| In the interest of speed and timeliness, this story is fed directly from the Associated Press newswire and may contain spelling or grammatical errors. |
LOS ANGELES (AP) At first glance, the pieces of the recall puzzle don't seem to fit.
Gov. Gray Davis, a Mr. Rogers double but minus the charm, inspires little voter affection but wasn't caught with his hand in the till. And the budget problems here don't fully explain it; other states face their own red ink.
Still, come Tuesday, Davis could be the second U.S. governor recalled from office. (North Dakotans ousted Lynn Frazier in 1921.)
Spasms of discontent occur at regular intervals in the sometimes unsunny Golden State: The ``We're Mad as Hell State'' could be the license plate slogan. From property tax revolts in the 1970s to state Supreme Court justice ousters in the '80s to term limits in the '90s, Californians have shown they can apply direct democracy as readily as sunblock.
For some, bouncing the governor would not be enough. ``I'd like to recall most of the Legislature,'' said Bruce Beasley, a businessman in Orange County.
But even this feisty tradition didn't prepare Californians and the nation for the dozens of candidates, thousands of jokes and millions of dollars that the trend-setting state has dished up this time around.
Arnold Schwarzenegger's candidacy pumped up the recall like a shot of steroids, helping create a convergence of celebrity and national politics. The contest has fed partisan anger, reviving memories of the contested Florida presidential election, and shaken up party loyalties.
Exciting times in California. Maybe the most ever? ``Outside the founding of the state itself, yes,'' said state librarian Kevin Starr, reaching deep into the mists of 1850.

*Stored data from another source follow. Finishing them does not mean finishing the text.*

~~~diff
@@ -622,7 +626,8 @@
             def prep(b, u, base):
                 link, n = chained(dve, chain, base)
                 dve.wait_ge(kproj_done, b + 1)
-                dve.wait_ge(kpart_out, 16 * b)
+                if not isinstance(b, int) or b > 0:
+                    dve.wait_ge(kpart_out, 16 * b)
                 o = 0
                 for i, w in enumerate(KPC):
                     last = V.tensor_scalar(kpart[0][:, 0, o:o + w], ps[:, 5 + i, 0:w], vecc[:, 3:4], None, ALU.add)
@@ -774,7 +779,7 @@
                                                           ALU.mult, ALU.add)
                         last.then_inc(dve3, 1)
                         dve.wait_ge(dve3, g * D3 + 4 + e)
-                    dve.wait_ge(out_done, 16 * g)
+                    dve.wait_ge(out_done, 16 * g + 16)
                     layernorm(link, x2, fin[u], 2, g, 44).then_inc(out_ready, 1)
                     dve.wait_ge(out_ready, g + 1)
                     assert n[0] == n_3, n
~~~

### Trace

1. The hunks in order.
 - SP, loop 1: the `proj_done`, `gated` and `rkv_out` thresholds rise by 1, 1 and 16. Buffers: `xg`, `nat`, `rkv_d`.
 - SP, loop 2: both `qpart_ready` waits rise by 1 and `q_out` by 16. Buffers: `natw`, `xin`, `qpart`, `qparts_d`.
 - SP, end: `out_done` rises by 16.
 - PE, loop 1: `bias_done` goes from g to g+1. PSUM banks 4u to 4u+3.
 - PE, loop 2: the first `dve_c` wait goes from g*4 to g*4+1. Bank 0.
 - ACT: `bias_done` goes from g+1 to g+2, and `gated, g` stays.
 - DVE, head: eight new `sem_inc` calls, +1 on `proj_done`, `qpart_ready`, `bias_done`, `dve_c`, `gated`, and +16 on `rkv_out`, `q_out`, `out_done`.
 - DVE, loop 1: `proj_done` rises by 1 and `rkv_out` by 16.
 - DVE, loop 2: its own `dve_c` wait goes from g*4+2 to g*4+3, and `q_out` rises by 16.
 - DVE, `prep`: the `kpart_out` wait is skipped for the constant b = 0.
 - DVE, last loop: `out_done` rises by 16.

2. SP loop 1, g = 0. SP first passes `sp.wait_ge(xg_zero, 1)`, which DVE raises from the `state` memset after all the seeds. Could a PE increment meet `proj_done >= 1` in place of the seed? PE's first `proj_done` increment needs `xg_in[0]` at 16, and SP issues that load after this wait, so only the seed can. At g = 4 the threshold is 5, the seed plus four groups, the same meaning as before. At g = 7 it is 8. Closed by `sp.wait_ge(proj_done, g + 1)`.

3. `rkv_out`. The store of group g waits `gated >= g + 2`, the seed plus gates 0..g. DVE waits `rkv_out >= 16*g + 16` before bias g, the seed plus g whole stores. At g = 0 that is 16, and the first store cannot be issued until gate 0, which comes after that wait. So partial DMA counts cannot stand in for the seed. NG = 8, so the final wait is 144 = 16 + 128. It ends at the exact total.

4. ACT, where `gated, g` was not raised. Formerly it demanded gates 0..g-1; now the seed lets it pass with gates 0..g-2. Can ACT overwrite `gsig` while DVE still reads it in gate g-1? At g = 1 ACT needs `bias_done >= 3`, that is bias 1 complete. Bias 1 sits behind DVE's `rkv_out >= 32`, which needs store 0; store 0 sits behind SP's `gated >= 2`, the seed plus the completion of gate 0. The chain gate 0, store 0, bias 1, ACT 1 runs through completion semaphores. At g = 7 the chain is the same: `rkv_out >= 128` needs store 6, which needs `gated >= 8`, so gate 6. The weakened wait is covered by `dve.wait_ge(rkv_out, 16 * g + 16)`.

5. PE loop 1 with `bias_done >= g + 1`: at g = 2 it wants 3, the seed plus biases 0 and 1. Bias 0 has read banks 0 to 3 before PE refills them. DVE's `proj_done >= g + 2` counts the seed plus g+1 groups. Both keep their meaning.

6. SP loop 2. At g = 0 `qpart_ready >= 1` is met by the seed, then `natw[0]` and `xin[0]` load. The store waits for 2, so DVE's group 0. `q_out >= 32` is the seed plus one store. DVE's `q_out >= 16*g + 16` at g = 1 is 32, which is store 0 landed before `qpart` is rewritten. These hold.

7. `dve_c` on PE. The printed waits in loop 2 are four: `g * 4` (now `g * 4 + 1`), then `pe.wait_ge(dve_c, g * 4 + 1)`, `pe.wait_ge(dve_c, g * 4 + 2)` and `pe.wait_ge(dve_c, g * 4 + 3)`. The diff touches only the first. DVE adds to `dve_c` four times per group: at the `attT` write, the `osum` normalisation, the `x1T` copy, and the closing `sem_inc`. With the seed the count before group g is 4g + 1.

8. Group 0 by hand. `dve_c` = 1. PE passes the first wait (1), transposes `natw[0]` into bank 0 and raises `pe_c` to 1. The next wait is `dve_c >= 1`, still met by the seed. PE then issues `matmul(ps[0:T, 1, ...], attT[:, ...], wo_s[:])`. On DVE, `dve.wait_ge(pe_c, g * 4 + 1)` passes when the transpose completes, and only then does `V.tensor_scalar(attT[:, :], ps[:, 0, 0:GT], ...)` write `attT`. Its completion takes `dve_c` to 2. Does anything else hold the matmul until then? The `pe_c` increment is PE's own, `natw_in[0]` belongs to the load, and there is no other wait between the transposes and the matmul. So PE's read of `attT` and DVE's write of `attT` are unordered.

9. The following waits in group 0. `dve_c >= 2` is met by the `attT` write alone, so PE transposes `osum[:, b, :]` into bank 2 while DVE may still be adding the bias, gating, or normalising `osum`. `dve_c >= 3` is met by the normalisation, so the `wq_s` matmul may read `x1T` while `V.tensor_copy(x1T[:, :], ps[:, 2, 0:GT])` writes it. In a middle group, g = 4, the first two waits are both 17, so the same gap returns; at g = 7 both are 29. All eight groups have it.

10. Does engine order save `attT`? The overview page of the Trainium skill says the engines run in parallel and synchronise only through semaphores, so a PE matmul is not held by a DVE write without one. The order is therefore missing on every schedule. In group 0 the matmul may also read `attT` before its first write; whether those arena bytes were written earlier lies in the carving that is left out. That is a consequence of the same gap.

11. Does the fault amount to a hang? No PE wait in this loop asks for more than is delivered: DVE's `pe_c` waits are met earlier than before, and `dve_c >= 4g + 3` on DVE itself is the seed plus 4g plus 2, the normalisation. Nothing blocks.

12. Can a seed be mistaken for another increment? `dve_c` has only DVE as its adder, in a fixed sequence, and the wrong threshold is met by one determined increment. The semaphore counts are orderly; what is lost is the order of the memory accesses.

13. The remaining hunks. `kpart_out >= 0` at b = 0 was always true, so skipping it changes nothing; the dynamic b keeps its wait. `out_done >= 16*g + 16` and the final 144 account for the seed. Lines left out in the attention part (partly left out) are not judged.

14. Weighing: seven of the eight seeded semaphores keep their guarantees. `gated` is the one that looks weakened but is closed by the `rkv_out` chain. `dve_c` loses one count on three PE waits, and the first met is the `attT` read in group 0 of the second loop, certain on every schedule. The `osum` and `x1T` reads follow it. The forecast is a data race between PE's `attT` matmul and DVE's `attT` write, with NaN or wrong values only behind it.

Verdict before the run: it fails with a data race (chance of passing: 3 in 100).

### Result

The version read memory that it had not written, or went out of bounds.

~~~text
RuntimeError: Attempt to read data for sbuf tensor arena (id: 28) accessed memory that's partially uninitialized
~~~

And there is potential for the outcome to reverberate far beyond Tuesday's election and California's borders, in the 22 other states that have initiative, referendum or recall provisions.
``Hope so,'' Ted Costa, head of the People's Advocate taxpayers group that launched the recall movement, said with optimistic brevity as the vote neared.
Costa's quest, and the state's wild ride, began in February when People's Advocate announced the recall effort. ``We can't wait four years (for the next election). We have to get our financial house in order,'' he said.
The announcement fit easily into California's heritage. In the early 20th century, when government was under the thumb of corrupt big business, progressive Gov. Hiram Johnson pushed for recall and initiative provisions that make citizen power plays a relative snap.
This time around, California had gone from a $10 billion budget surplus in 1999, when Davis became governor, to a $38 billion deficit. The deficit now is projected to be about $8 billion for the next fiscal year.
While many analysts agreed he could have done little to prevent the 2000-01 energy crisis or shield the nation's most populous state from a nationwide economic malaise, his critics had none of it.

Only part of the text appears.